Michael : [00:05:28]How can you stop them?

Maria: [00:05:30]Well?

Michael: [00:05:33]It’s very easy to stop them. It’s really easy to stop them: Become a state. That’s how you stop them. You can’t stop them by any other means than being equal American citizens. That’s the way to stop them. So you can try to do other things and I’ve tried to do many things. I’ve been arrested. I’ve gone to jail. I’ve gone to trial. So, one strategy is to use direct action, to stand in their way. And sometimes that mitigates things. But the way to really stop them is to take the power away from them. You understand that Article 1 Section 8 of the Constitution says that Congress shall have legislative authority in all cases whatsoever no exceptions all cases whatsoever. So the way to stop them is to become a state. I was arrested with 71 people over the course of a couple weeks. And the day that we have 7,100 people arrested, that’s the day that we will start to become a state. So we need more people to do direct action. We need more people to… instead of 200 people showing up at a rally, we need 20,000 people to show up at a rally. But to do this w e… The Government needs to put money, resources and power behind our office which to date they’ve refused to do.

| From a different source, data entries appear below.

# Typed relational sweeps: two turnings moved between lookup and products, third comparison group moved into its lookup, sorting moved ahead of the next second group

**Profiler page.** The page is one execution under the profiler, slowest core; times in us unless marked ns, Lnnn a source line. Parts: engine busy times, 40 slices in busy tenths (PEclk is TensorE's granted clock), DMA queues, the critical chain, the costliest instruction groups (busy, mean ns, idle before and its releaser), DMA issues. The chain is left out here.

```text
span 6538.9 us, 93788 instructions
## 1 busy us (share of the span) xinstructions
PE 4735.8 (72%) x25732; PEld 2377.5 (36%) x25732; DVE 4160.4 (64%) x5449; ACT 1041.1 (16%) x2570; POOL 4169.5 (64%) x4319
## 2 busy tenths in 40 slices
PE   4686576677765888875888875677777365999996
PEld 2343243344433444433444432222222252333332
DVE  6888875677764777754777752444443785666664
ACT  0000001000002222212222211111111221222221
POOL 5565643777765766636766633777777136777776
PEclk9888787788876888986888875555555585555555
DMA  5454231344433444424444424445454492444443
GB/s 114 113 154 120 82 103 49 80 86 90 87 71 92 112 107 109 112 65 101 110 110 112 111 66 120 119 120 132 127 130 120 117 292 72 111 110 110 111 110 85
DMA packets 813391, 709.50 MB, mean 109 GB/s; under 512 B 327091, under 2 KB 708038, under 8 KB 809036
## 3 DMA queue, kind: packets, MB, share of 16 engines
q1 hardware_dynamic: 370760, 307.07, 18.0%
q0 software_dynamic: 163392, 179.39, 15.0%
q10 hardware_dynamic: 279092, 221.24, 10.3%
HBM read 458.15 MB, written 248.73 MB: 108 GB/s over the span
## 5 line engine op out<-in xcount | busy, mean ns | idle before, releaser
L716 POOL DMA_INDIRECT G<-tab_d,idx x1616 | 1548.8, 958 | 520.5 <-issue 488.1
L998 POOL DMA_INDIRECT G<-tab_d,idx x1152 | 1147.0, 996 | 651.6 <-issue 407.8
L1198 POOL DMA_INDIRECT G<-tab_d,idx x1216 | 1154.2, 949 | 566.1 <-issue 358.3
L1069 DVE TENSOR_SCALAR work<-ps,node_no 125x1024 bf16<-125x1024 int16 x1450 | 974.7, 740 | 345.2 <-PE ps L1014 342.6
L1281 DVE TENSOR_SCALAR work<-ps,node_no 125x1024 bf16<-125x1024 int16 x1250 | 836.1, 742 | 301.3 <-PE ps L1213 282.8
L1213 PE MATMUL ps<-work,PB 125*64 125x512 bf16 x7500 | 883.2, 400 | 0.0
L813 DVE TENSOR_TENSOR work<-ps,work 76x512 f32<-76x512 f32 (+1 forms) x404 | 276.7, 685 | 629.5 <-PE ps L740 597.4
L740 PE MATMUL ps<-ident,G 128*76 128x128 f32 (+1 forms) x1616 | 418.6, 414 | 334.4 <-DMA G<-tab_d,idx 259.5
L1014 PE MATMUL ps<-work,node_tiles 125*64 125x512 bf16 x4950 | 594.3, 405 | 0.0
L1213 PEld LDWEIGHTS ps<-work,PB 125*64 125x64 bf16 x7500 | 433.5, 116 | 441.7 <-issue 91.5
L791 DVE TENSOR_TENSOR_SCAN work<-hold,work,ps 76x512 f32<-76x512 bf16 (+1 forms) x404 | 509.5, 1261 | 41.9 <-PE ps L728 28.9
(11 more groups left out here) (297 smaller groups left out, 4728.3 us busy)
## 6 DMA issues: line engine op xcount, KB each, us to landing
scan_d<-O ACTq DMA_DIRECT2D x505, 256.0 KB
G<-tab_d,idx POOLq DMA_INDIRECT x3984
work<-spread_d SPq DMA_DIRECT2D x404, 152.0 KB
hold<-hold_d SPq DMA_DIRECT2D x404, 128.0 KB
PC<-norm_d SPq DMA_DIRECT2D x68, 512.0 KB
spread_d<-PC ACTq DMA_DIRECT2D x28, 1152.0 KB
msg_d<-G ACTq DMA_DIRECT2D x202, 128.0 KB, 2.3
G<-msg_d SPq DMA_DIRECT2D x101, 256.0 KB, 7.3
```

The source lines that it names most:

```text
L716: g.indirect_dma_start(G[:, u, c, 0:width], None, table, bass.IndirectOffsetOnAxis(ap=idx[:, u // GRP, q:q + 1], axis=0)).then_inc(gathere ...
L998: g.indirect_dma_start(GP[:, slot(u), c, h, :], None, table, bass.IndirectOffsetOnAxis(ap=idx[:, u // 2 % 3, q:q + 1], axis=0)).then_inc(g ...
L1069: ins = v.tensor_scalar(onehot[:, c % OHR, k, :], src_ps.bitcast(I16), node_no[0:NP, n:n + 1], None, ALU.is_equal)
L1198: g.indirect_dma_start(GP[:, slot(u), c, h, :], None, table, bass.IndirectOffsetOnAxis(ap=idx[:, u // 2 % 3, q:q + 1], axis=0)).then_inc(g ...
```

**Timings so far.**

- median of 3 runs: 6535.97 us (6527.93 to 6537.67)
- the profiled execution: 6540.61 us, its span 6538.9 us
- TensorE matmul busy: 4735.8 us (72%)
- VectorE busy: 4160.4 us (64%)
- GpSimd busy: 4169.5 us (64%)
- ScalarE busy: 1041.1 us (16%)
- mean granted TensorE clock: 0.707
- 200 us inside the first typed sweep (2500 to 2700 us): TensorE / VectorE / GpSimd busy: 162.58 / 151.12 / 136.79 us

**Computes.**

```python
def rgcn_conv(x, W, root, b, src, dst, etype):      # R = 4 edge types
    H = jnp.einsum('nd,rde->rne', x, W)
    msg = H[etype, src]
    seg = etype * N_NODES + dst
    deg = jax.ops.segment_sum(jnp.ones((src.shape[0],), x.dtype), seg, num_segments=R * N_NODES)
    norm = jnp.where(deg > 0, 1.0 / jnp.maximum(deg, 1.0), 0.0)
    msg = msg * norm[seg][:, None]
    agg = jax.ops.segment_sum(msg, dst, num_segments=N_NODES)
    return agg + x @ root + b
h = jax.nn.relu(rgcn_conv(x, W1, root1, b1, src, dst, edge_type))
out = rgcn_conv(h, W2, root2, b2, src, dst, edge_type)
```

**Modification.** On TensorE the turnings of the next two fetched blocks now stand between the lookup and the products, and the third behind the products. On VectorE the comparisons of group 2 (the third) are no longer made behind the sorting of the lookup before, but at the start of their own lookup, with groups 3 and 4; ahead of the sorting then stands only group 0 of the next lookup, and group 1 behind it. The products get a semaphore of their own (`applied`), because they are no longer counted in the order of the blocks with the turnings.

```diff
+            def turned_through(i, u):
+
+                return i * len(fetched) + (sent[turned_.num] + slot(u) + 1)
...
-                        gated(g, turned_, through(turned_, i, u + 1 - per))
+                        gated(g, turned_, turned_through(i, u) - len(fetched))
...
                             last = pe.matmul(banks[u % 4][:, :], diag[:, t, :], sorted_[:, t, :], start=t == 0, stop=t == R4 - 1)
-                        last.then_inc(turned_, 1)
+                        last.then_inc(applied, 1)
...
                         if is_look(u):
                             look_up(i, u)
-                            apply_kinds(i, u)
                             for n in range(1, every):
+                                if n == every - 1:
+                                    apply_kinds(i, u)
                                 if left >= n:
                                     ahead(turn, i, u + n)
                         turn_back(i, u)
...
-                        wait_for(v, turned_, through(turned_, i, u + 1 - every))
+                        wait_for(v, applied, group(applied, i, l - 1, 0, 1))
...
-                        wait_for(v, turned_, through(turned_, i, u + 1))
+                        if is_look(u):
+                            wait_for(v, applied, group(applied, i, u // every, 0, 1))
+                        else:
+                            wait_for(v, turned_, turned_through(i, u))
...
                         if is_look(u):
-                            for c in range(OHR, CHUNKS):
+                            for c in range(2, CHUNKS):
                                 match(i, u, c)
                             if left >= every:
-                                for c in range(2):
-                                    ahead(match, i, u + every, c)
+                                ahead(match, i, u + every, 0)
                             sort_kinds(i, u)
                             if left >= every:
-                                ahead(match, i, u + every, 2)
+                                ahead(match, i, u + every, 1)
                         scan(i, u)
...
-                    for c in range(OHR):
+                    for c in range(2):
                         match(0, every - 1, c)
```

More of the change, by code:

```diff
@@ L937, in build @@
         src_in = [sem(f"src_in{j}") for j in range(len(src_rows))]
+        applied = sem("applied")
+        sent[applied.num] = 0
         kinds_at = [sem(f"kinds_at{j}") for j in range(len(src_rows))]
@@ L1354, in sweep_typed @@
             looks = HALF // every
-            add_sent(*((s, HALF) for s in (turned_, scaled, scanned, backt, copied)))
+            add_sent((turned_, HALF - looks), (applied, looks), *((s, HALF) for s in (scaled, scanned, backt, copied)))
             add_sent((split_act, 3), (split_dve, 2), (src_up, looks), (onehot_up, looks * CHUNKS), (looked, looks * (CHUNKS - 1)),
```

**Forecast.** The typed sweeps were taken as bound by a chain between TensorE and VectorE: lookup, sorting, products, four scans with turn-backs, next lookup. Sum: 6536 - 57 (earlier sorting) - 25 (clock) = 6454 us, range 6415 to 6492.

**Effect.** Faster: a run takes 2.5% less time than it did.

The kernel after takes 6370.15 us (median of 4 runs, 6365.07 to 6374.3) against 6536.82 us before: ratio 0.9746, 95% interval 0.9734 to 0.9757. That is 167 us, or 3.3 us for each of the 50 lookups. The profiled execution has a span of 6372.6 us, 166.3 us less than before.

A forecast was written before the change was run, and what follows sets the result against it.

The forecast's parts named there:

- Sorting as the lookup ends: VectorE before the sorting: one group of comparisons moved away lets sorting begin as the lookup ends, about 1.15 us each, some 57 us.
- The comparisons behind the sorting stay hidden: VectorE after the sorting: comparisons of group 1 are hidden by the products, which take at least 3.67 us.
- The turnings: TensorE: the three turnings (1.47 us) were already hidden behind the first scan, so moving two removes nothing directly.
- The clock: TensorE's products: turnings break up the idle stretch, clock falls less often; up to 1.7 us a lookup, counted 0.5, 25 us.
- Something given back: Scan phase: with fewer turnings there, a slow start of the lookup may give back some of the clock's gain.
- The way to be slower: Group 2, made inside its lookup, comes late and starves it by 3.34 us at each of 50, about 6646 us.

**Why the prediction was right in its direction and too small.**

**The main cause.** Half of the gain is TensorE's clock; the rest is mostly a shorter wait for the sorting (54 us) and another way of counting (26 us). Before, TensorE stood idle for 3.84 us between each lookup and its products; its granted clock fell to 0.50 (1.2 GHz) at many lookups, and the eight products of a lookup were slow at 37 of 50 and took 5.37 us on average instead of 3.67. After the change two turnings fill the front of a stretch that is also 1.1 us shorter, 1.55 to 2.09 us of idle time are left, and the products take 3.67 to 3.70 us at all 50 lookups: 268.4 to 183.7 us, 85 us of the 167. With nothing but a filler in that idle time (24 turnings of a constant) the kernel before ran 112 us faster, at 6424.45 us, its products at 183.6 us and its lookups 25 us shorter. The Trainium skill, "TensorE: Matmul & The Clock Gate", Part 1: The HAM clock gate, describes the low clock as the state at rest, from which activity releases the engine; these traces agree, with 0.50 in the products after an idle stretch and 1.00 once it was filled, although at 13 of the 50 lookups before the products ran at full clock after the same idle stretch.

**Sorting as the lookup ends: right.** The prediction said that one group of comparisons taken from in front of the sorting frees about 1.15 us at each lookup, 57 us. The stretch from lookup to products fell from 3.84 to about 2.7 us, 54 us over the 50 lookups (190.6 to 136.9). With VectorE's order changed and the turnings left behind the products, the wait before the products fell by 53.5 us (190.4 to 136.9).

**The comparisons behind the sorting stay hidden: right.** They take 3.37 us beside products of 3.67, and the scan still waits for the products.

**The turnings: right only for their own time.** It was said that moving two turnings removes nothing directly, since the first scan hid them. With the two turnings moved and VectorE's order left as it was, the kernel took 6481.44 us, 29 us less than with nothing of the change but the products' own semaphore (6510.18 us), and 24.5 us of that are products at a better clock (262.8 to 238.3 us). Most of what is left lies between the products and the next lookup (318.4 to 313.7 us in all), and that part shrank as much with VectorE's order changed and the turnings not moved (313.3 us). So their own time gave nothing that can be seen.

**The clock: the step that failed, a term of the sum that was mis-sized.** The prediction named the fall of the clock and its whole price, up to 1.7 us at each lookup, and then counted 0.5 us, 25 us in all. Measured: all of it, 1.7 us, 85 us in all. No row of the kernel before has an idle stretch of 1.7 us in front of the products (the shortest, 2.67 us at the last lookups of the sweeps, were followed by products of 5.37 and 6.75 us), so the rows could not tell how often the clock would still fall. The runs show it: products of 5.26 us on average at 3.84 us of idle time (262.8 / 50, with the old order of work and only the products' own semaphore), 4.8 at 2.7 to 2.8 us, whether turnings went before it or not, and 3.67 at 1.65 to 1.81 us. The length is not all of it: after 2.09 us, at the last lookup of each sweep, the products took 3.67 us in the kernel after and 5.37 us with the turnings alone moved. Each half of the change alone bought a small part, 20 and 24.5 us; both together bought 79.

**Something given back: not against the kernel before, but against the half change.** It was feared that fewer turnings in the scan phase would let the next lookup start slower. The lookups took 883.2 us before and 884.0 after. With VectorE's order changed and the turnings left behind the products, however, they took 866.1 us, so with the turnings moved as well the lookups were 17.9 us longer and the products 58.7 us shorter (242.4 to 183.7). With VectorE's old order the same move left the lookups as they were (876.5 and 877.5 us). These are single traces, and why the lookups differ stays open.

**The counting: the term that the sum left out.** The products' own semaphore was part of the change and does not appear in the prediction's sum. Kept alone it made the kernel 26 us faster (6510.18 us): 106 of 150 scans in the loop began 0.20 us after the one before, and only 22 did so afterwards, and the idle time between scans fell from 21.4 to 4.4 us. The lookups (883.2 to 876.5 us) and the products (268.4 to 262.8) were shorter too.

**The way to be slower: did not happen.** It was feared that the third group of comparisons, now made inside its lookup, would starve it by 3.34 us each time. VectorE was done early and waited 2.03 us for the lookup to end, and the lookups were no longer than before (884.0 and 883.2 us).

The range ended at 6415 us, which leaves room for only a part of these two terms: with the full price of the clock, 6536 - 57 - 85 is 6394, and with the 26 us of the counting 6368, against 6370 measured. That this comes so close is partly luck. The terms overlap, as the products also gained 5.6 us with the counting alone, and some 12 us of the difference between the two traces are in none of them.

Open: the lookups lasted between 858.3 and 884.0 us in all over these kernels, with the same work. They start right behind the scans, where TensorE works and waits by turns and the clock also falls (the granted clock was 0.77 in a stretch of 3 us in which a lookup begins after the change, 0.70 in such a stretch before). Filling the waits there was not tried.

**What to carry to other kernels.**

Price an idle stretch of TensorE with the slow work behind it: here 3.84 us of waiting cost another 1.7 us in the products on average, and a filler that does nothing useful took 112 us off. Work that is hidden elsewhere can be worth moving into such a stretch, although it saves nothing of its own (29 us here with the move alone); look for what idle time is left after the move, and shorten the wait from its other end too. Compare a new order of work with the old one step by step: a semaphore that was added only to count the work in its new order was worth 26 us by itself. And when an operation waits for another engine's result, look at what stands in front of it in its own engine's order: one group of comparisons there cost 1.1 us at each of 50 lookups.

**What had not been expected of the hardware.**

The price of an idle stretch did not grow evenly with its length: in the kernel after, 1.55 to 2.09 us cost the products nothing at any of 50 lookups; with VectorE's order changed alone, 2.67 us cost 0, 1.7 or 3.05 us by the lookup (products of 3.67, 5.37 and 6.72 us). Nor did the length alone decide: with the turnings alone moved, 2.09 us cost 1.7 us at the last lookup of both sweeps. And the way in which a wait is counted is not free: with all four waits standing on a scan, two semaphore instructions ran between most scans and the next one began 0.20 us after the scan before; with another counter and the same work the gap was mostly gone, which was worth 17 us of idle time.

Maria: [00:07:06]What can you do to make this position carry more weight if you should continue being Shadow Senator? How do you envision raising the profile of it and making people more aware and, you know, maybe getting those big numbers in a rally?

Michael: [00:07:22]Well when I started the position we were our office was behind the recycling people in 441 Fourth Street. Now we’re in the Wilson Building, City Hall. I’ve been all over the country. I’ve been in 14 states, four different countries. I’ve gotten much support. The office… I’ve raised the profile of this office tremendously. Let me tell you, when I started nobody wanted to interview me. Now everybody wants to interview me on this race. You know, I will have stuff coming out in the Washington Post in the near future. And you know, all sorts of things because I have, in fact, raised the profile of the office and I will continue to do that. And the way I’ll do it not only by getting the word out to my radio show through an Internet Web site that I started that reaches out to teachers in every State of the Union. So, I’ve already raised the profile and I will continue to do it. You know, I talked to everybody this morning to talk to me. I go to every event. I conduct myself in a manner that I think is befitting a senator. And I will continue to do those things and I will continue to fight to raise the profile of the office. And I’ve done a good job. I think we’ve you know, we have a much higher profile than we used to have.

Maria: [00:09:01]Okay wonderful. Thank you so much. At this point in time I’d like you to share with us any parting thoughts– or you know, maybe restate why people should vote you in this June 19.

Michael: [00:09:10]Well I think it’s simple that people should vote me in on June 19 because I’ve done a great job. Like I said, we started and we talked about a single vote in the House of Representatives –a single vote. No budget autonomy, no legal autonomy, no representation in the Senate. And now all we talk about is statehood and I’ve been a part of that. I got a referendum. I helped get a referendum on the ballot that was passed by 86 percent of the voters in favor of statehood and one of the reasons it was passed by 86 percent of the voters is that I have had 16 opinion pieces published in The Washington Post on statehood. So I’ve raised awareness across the city on Statehood. When The Democratic Party refused to put statehood in their platform, everybody wrung their hands and they went to the Democratic Party and they tried to get them to put it in and they wouldn’t put it in. And I put up two billboards outside the Presidential nominating convention in Charlotte and guess what? In the very next platform, statehood was reinstated. So I’ve done a really good job and I worked really hard at this. I’ve raised the profile of the office. I’m also responsible for..in part, I don’t take all the credit of course, but I’m responsible in part for bringing us to a point where we’re finally moving all in the same direction for statehood. So I think if you’re interested in D.C. statehood you should be interested. Michael Brown.

Michael: [00:10:53]Thank you so very much for talking to me and best of luck.